The therapy uses the folate receptors on cancer cells as a sort of front door by pairing a substance attracted to the receptors with a chemotherapeutic agent too toxic to be given systemically, said Dr. Sharad Ghamande, Chief of the Section of Gynecology Oncology at Georgia Health Sciences University.
Large numbers of folate receptors typically indicate the most aggressive ovarian cancers, as well as a variety of other cancers such as breast, lung and kidney.
The combination, called EC145, delivers a Vinca alkaloid directly inside cancer cells, improving effectiveness while reducing side effects particularly in women who overexpress folate receptors. A similar approach of pairing the folate ligand, which is attracted to the receptor, with a drug that makes those receptors glow, enables physicians to see how many folate receptors are present and who would be the best candidates for this treatment.
“We think this offers women with platinum-resistant disease a well-tolerated, effective treatment at a time when other drugs have failed them,” Ghamande said. “We hope it will give them more quality time to meet important milestones, such as seeing a grandson graduate from high school.” He noted that the strategy likely could enable targeted delivery of other drugs.
Ghamande is presenting findings of the phase 2 clinical trial at an Oct. 27-29 meeting in Brussels of the European Organisation for Research and Treatment of Cancer-National Cancer Institute-American Society of Clinical Oncology Annual Meeting on Molecular Markers in Cancer. The study enrolled 149 patients at 65 centers in North America and Poland; GHSU was among the top enrollers.

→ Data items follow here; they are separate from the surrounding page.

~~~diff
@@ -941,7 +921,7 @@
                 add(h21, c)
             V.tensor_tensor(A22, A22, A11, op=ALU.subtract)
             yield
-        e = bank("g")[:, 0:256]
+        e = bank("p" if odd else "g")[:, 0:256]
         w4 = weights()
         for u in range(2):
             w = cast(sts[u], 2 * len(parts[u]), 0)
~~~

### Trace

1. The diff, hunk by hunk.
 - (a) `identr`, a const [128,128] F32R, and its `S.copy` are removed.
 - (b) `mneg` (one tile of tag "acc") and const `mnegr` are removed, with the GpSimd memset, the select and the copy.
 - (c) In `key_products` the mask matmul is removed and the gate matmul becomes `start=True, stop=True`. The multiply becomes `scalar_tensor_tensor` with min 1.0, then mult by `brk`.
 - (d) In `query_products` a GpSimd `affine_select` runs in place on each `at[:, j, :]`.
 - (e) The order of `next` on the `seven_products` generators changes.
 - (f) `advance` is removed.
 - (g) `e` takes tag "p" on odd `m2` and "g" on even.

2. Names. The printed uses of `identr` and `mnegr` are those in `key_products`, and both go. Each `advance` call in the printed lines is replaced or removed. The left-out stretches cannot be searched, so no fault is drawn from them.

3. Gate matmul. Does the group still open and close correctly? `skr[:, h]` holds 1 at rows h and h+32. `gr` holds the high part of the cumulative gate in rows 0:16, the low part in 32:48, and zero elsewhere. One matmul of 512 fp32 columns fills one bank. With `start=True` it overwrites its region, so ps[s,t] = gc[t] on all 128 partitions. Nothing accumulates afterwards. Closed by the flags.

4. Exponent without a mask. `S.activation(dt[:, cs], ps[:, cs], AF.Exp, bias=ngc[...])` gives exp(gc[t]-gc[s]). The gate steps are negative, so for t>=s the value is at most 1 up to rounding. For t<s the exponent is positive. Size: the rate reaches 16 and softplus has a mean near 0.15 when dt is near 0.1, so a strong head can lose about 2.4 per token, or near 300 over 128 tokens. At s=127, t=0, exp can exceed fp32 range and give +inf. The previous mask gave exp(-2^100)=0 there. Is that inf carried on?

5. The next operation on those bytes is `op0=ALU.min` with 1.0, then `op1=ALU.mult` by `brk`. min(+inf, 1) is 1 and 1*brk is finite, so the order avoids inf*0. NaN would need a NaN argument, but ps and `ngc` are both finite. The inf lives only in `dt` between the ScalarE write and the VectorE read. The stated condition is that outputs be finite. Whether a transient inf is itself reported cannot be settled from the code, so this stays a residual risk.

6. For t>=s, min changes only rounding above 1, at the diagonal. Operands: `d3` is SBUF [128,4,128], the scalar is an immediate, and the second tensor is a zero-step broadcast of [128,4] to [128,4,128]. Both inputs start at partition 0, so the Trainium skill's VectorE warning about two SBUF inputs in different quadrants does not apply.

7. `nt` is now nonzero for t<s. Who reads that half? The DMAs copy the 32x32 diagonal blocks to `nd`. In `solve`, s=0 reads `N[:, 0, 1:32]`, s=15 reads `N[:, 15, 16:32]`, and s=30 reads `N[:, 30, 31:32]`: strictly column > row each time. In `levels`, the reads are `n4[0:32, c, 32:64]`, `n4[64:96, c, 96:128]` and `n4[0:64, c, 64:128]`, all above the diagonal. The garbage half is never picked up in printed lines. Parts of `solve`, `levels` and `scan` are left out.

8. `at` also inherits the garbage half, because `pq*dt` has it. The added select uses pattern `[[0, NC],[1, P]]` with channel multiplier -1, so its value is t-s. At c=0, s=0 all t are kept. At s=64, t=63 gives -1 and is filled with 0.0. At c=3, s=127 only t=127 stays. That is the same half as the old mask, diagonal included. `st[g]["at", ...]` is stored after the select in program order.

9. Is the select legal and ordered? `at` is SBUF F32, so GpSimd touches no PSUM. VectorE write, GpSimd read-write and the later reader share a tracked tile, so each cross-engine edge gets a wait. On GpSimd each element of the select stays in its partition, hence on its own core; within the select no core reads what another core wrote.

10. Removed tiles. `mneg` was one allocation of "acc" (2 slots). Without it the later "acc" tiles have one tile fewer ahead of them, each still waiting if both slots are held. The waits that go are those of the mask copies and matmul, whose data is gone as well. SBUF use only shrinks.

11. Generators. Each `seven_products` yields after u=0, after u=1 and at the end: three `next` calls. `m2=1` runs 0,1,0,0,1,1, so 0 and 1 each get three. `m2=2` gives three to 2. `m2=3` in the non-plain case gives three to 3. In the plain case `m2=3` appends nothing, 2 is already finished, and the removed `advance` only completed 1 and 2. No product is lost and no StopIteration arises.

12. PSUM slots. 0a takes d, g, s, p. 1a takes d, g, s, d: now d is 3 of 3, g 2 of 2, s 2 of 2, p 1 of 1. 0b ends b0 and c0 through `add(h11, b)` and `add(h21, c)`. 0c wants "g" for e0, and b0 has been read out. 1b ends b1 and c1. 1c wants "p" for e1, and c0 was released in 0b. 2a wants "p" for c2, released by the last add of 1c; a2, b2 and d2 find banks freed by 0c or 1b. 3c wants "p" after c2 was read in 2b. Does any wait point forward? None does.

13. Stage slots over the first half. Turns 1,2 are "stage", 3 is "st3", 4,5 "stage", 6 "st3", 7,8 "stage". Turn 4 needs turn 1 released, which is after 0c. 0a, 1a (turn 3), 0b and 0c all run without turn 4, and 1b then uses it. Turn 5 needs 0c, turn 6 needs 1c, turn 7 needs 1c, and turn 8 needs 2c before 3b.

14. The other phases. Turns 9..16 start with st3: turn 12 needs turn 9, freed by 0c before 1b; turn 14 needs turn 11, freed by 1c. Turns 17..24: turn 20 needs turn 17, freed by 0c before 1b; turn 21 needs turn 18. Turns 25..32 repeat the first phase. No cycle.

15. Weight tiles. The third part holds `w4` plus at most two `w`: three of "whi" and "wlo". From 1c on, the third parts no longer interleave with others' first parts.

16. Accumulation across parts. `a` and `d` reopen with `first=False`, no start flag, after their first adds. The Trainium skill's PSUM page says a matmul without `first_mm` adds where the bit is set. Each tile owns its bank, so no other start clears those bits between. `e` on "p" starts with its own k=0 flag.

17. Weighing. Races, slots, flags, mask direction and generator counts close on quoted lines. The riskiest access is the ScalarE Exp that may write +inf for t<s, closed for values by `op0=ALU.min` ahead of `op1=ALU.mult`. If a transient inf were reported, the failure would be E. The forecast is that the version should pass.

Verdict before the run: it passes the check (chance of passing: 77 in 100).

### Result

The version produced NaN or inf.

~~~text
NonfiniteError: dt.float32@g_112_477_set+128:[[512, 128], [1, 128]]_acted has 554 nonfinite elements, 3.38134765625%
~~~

Platinum-based drugs are the standard of care for ovarian cancer, which is typically diagnosed in the late stages because there is no good screening test, such as the Pap smear for cervical cancer. After surgery and a round of chemotherapy, most women go into remission, but it’s usually short-lived: about 70 percent of patients relapse within two years, Ghamande said. Physicians today often pair chemotherapeutic agents with biologic agents that bolster the immune response to try to improve outcomes. When women relapse or, inevitably, become platinum-resistant, they receive the chemotherapeutic agent Doxil.
The study compared, women receiving Doxil to those receiving Doxil as well as EC145. They found those with the most folate receptors on their cancer cells benefited the most from the new therapy: their progression-free survival went from 6.6 to 24 weeks, a 72 percent improvement from the standard therapy. “There is a proof of concept because the more you folate receptors you overexpress, the better you do,” Ghamande said.
Folate, or folic acid, is a B vitamin that is a basic component of cell metabolism and DNA synthesis and repair. Cancer cells, which are constantly multiplying and adapting, need more of it than healthy cells.
A larger Phase 3 study is underway internationally. The research was funded by Endocyte, Inc.